8. Ingredients Section
The Wet Ingredients
- Unsalted Butter: 175g (3/4 cup) – Melted and slightly cooled.
- Light Brown Sugar: 200g (1 cup, packed) – Provides the chew and molasses flavor.
- Granulated White Sugar: 50g (1/4 cup) – Helps create the crackly top.
- Egg: 1 large (room temperature).
- Egg Yolk: 1 large – Adding an extra yolk is the secret to a fudgy, non-cakey texture.
- Vanilla Bean Paste: 1 tbsp – Or high-quality extract.
- Biscoff Spread: 150g (approx. 1/2 cup) – Divided for the batter and the swirl.
The Dry Ingredients
- All-Purpose Flour: 225g (1 ¾ cups) – Spooned and leveled.
- Cornstarch: 1 tsp – Softens the flour proteins for a more tender crumb.
- Sea Salt: ½ tsp – To balance the sweetness.
- Lotus Biscoff Biscuits: 100g (about 10-12 cookies) – Roughly chopped.

9. Step-by-Step Instructions
- Preparation: Preheat your oven to 175°C (350°F). Grease your 8×8 inch pan and line it with parchment paper, leaving an overhang on two sides.
- Creaming the Sugars: In a large bowl, whisk together the melted butter, brown sugar, and white sugar. Whisk vigorously for 2 minutes until the sugar begins to dissolve and the mixture looks glossy.

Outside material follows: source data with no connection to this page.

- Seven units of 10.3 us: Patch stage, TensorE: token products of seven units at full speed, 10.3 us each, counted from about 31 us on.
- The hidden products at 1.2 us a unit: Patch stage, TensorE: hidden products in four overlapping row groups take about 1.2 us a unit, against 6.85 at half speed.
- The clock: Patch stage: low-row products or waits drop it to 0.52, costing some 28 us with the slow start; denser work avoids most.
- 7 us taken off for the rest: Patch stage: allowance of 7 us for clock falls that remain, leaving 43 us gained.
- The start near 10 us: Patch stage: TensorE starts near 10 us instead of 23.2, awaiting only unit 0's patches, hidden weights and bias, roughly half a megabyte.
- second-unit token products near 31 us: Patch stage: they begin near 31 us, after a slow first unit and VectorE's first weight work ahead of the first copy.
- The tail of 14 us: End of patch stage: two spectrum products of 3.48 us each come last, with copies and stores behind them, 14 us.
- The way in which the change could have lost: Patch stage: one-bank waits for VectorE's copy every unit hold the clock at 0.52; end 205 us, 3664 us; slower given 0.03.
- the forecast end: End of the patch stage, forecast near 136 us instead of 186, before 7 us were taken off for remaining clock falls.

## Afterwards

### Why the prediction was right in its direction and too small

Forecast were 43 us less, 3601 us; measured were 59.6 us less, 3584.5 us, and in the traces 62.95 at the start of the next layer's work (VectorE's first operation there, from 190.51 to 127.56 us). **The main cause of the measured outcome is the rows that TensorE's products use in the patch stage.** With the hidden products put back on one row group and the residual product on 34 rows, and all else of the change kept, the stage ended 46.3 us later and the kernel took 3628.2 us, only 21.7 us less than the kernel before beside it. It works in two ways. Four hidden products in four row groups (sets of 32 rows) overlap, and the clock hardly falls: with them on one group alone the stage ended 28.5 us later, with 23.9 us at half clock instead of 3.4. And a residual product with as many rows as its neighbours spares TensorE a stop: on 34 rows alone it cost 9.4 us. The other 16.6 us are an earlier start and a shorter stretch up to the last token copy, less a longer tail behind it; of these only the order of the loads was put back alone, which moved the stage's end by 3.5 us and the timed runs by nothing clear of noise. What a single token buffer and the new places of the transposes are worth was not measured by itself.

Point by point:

- The Emulsion: Add the whole egg, the extra yolk, and the vanilla. Whisk until the mixture lightens in color. This incorporates just enough air for a lift without making it “cakey.”
- The Fold: Gently fold in the flour, cornstarch, and salt using a spatula. Stop when just a few streaks of flour remain.
- The Mix-ins: Add 100g of Biscoff spread (warmed slightly in the microwave for 10 seconds) and the chopped biscuits. Fold twice—do not overmix, or you will lose the distinct swirls.
- The Assembly: Pour the batter into the prepared pan. Drop the remaining 50g of Biscoff spread in dollops over the top. Use a toothpick or knife to swirl it into patterns.
- The Bake: Bake for 25–30 minutes. The edges should be golden brown and pulling away from the sides, but the center should still be soft.
- The Cure: This is the hardest part. Let the blondies cool completely in the pan. If you cut them while hot, they will fall apart. For the cleanest lines, chill in the fridge for 30 minutes before slicing.
10. Frequently Asked Questions (FAQ)
Q: Can I use crunchy Biscoff spread instead of smooth?
A: Absolutely! It adds an extra layer of texture. Just ensure you warm it slightly so it’s easy to swirl.
Q: Why did my blondies turn out cakey?
A: This usually happens if you overbeat the eggs or use too much flour. Always use a scale for the flour and fold it in gently by hand.
Q: Can I make these gluten-free?
A: Yes, replace the flour with a 1:1 gluten-free baking blend. However, Biscoff cookies contain gluten, so you would need to find a gluten-free speculoos alternative.
Q: Why isn’t the top crackly?
A: The crackly top comes from the sugar dissolving into the egg. Make sure you whisk the sugars and eggs thoroughly before adding the dry ingredients.
Q: Can I double the recipe?
A: Yes, use a 9×13 inch pan and increase the bake time by 5–10 minutes.